In this new frame of life, each act of repentance is specific. When we discern a particular fault, shortcoming, misbehaviour, bad habit, we need to ask forgiveness for it, through Christ’s atonement, telling God that we are asking also for help to break the pattern: to be difference henceforth and not lapse again, and meantime to do all we can do to make amends for the damage, both relational and material, that our past lapses actually caused.This is the reality of REPENTANCE.
Unfortunately, we often think of ourselves as basically good, and certainly better than some people we know, and we really have no idea how we appear to a holy God who searches hearts and knows us literally inside out. Our pride makes it difficult to accept what God tells us about ourselves. But if we are honest and humble, we shall end up accepting that His diagnosis of us is true and correct – that begins the process of repentance, and it continues throughout our lives on earth because Christ has not come again and the consummation has not taken place (when He would make all things new).
If we do not appreciate what sin means (and if this is not communicated clearly in the sharing of the gospel), the likelihood of repentance taking place is very dim. The way of sin is to live, not for God, but for ourselves, to love and serve and please ourselves without regard for our Creator and Maker, to try to be independent of Him as a means to our own ends and to user Him as a safety net when we are in trouble (is it not true that we cry out to God only when we are in trouble and in need?). Sin is deviation from the God who wants our fellowship and worship, and sin embraces self-absorption in place of God-centredness.
Repentance, like sin, begins as a desire of the heart. Sin will paralyse thought, so mesmerising us by the dazzling prospects it offers that reason and conscience cannot get a word in edgewise. Habitual yielding to sin’s alluring offers will blind and harden us. Slowly but surely, one’s conscience ceases to function with regard to particular things one is up to, or the attitudes of pride, godlessness, lovelessness, hatred, contempt, dishonesty, untruthfulness, or whatever one is indulging in – spiritual blindness and hardening become even deeper realities in one’s life.

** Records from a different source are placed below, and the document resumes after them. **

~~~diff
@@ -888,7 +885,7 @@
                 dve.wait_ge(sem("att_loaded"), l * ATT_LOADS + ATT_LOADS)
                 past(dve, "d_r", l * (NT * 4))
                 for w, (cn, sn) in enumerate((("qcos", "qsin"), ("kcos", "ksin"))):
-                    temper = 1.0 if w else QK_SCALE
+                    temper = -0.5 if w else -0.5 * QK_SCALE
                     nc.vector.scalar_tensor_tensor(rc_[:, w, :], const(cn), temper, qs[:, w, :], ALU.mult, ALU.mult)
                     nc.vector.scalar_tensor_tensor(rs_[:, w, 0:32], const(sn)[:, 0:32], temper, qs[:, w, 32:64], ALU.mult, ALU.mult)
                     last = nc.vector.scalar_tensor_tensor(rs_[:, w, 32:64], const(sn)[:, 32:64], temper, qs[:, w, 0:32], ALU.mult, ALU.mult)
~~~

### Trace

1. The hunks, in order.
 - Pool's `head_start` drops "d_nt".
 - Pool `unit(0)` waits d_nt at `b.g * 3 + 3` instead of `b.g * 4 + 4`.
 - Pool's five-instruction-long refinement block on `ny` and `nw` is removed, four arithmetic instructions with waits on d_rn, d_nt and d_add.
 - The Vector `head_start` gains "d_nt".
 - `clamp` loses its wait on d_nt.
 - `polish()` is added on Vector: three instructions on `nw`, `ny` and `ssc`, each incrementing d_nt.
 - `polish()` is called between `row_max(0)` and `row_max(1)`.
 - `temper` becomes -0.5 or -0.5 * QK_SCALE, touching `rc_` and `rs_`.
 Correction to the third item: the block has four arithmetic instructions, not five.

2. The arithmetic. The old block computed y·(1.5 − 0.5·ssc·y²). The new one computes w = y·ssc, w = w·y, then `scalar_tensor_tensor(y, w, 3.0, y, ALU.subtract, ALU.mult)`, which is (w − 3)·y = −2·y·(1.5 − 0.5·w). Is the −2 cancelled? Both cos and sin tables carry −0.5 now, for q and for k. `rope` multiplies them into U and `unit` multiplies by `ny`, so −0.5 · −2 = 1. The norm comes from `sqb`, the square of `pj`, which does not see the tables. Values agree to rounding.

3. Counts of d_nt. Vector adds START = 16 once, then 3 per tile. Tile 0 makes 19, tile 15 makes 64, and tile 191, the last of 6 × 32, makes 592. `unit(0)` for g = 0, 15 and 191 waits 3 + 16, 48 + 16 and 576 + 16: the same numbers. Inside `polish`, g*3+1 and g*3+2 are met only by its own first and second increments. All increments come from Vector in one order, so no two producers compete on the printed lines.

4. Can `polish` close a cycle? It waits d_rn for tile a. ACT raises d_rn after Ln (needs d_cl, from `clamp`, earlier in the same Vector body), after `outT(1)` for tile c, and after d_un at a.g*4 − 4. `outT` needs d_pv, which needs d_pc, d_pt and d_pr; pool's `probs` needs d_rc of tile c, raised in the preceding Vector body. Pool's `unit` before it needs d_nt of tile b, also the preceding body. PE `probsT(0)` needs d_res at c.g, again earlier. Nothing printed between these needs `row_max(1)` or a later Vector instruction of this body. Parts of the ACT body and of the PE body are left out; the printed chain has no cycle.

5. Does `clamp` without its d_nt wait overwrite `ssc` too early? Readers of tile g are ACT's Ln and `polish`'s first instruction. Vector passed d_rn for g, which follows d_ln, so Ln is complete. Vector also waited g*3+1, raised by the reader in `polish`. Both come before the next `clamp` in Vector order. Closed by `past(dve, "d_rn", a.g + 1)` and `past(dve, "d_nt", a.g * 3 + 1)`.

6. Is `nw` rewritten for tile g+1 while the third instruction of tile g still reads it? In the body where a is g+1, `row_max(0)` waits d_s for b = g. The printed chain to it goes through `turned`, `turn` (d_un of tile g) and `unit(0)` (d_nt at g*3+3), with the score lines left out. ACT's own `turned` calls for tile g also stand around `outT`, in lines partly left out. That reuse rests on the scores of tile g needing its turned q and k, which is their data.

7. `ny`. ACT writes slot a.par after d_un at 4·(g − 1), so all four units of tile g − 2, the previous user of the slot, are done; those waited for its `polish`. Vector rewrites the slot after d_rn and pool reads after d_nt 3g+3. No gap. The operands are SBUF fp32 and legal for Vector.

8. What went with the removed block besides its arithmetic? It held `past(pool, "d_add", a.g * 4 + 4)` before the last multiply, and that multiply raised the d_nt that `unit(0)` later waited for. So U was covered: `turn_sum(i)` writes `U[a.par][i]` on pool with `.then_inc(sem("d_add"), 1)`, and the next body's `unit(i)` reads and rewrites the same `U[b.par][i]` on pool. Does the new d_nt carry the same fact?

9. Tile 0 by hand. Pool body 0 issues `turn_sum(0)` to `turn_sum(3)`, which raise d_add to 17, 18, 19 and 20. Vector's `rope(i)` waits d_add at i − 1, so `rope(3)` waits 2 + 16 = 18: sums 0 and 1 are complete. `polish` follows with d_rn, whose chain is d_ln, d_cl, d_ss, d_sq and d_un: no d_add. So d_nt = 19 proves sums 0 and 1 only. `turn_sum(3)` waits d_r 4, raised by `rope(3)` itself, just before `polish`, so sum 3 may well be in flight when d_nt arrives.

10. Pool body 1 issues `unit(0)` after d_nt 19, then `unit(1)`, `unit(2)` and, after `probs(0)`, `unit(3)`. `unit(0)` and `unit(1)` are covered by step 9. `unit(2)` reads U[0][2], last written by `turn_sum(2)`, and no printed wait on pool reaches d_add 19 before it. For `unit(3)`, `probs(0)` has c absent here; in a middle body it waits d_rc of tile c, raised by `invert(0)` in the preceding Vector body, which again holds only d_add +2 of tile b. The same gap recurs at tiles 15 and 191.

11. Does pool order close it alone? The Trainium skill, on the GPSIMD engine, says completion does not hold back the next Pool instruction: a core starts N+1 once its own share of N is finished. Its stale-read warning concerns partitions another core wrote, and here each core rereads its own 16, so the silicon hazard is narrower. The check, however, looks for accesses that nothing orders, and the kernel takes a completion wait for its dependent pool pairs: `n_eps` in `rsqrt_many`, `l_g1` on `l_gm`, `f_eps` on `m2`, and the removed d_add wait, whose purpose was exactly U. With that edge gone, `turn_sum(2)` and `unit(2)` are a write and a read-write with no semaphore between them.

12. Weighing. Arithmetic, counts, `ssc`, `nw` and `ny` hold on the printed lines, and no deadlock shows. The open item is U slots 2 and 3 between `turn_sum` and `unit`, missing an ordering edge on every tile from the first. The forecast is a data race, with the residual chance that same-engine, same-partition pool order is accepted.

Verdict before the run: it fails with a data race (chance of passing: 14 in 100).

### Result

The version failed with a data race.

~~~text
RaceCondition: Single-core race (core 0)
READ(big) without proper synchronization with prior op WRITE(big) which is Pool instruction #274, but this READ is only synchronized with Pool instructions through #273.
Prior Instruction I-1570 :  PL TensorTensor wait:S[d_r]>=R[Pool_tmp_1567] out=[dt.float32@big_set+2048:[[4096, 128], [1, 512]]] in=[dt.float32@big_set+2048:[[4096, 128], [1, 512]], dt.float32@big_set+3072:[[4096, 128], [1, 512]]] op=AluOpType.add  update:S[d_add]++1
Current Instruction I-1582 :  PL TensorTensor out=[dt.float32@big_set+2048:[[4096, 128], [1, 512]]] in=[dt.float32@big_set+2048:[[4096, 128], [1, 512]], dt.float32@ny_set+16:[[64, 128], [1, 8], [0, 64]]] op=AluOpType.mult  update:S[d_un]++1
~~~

Countermeasures must take place in the form of thought, prayer, meditating on the Scriptures, keeping close and becoming transparent to fellow-believers, and making a point of repenting – formally, frankly, and fully, in an explicit transaction with God the moment we realise we have in any way gone wrong.
Repentance is not just for the individual believer; it is also for our corporate life as a church. This is one major reason why God is grieved with many congregations The letters to the churches in Revelations 1-3 by Christ assess their achievement, note their failures, and tell them to repent of particular shortcomings or be pulverised in judgement, after which, all are encouraged by a promise of eternal bliss with the Lord Himself for all who ‘conquer’ – that is who say a firm no to sin and error, who uphold gospel truth as Christ and His apostles gave it, and who practice faithful obedience to it, despite all persuasions and pressures to do something else instead. We need to return to God, redeem and reclaim repentance as a way of life, both for individual believers and for the corporate church.